The notable results in this study were that there was a correlation between rest and moving pain VAS with a decrease in synovitis scores and PPTs on synovitis area. These results indicate synovitis after TKA exists consistently with pain. This is the first report about association between residual pain and synovitis after TKA. In osteoarthritis, synovitis and bone marrow lesions are the primary pathologic lesions that have been consistently associated with pain [7, 8, 19]. Generally the cause of residual pain after TKA is considered to be neural sensitization [10, 16]. In addition, synovitis is more strongly associated with pain sensitization than bone marrow lesion [12]. Thus synovitis after TKA is said to be another important cause of residual pain in terms of not only the direct inflammatory pain but also sensitization. Although postoperative residual pain including sensitization after TKA is multifactorial, patients with residual pain after TKA should be examined with ultrasonography to detect synovitis in addition to undergoing a physical examination and conventional radiography.
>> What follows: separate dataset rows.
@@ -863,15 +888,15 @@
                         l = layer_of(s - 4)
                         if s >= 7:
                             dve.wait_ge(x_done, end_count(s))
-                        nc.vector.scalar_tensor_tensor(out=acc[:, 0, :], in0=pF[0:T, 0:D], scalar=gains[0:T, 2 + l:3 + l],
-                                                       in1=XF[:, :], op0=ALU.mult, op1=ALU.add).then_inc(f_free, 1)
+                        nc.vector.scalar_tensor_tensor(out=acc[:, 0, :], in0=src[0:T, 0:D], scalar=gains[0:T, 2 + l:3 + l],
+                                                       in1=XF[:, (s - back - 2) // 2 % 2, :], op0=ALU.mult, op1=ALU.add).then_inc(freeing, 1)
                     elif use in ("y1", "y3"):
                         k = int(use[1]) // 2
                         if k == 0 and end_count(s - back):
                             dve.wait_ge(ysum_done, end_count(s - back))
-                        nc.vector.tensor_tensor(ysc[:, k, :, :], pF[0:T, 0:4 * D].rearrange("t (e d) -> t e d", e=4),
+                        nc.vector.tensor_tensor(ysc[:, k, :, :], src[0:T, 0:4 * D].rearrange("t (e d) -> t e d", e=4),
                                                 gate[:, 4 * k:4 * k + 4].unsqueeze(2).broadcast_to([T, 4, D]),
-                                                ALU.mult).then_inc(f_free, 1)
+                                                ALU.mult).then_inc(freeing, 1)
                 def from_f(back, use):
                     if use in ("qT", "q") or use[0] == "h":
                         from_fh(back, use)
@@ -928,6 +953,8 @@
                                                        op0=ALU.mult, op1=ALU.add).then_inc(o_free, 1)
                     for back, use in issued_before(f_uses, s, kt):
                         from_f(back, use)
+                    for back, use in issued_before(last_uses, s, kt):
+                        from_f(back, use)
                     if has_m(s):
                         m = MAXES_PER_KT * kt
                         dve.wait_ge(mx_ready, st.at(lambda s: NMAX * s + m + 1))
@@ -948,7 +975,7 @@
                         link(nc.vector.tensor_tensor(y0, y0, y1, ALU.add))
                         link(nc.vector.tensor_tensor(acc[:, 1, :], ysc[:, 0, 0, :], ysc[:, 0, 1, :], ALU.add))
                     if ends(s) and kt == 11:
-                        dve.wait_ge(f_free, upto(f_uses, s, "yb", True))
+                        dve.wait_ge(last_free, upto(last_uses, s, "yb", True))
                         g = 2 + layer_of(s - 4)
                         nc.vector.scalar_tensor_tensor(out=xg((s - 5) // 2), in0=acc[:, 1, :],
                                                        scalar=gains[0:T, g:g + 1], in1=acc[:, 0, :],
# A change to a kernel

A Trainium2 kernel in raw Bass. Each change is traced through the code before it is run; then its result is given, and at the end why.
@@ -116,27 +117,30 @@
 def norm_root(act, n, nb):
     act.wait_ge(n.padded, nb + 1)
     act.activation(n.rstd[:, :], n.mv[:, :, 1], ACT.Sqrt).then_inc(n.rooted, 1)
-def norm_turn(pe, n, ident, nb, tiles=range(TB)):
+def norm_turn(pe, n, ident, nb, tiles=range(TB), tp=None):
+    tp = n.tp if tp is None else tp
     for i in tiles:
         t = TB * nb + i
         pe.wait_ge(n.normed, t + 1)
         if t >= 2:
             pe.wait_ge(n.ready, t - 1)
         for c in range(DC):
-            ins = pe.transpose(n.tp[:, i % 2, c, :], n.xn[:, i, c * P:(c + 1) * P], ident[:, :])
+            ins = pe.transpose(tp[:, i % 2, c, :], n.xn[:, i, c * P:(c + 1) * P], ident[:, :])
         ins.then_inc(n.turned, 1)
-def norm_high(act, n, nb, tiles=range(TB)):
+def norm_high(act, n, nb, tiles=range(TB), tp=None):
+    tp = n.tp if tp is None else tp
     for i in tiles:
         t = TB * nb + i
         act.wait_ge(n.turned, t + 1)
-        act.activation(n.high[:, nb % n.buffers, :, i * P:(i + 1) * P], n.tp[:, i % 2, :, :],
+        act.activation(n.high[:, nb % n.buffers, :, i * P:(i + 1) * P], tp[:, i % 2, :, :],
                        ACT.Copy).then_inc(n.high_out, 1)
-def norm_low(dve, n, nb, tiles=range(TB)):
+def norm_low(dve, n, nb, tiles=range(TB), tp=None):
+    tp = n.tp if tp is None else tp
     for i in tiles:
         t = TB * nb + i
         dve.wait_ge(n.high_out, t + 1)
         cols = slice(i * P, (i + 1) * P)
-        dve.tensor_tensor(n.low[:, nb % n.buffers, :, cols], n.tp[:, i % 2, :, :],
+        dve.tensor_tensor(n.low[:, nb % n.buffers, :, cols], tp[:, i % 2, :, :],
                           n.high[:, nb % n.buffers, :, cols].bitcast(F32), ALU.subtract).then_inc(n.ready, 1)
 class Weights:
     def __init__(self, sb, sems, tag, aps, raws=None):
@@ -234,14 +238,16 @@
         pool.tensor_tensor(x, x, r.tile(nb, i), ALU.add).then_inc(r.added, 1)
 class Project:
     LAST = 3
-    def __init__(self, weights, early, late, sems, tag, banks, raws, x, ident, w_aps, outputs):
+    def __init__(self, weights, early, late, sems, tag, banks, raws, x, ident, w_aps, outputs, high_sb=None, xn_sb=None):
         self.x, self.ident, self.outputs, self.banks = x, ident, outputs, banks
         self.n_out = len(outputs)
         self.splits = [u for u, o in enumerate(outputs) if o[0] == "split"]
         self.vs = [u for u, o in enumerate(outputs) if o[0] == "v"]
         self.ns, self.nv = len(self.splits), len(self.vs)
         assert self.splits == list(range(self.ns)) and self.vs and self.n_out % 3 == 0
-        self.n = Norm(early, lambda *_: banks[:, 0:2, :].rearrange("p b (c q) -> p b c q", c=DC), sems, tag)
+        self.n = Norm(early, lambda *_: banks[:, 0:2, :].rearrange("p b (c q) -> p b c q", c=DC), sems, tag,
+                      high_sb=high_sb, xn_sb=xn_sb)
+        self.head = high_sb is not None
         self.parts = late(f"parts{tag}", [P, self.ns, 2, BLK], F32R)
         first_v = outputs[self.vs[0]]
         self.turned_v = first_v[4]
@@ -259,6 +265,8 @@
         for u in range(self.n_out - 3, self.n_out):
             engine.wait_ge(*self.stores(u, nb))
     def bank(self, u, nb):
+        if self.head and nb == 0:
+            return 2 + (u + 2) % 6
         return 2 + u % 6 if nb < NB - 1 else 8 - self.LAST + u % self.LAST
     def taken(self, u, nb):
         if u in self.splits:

We originally devised synovitis mapping of the knee and synovitis scores because the knee is spacious compared with small joints which are generally associated with rheumatoid arthritis for which the synovitis grade was developed [15]. Synovitis scores correlated with pain, although the maximum synovitis grade did not. This result suggests the efficacy of the synovitis score for evaluation of entire knee inflammation. In a magnetic resonance imaging study on osteoarthritis patients, larger bone marrow lesions are associated with greater knee pain [4]. This study suggested the efficacy of a summation of each grade across the entire knee joint to evaluate entire knee pain.
There are some limitations to this study. First, because we used convenient samples, this study does not qualify, strictly speaking, as a cross-sectional study. Therefore it is supposed that mean moving pain VAS of our samples was over twenty, in addition prevalence rate of synovitis was as high as 89%. This study is considered preliminary, and a rigorous cross-sectional study will be necessary to reveal the epidemiology of synovitis after TKA. Secondly, although the observation methods of synovitis are generally not only ultrasonography, but contrast-enhanced magnetic resonance imaging, single photon emission computed tomography, or historical examination. Takase et. al. simultaneously assessed ultrasonography and magnetic resonance imaging in comparison with histopathological changes in the knee joints of long-lasting arthritis patients [18]. Because positive power Doppler ultrasonography findings were closely associated with all pathological comportments of synovitis including inflammatory cell infiltrates, synovial lining layer thickness and vascularity, they concluded both imaging techniques are useful for the visualization of synovitis. Thirdly, there was a lack of significant information on the possible causes of synovitis: for example, existence of preoperative synovitis, synovectomy in primary surgery, changes in synovitis activity over the course of time, soft tissue balance, or implant design. To investigate the causes of synovitis after TKA, researchers will need to conduct a longitudinal study that includes these items. To investigate the pathology of synovitis after TKA, arthroscopic synovectomy may be useful if severe synovitis is observed in ultrasonography [3].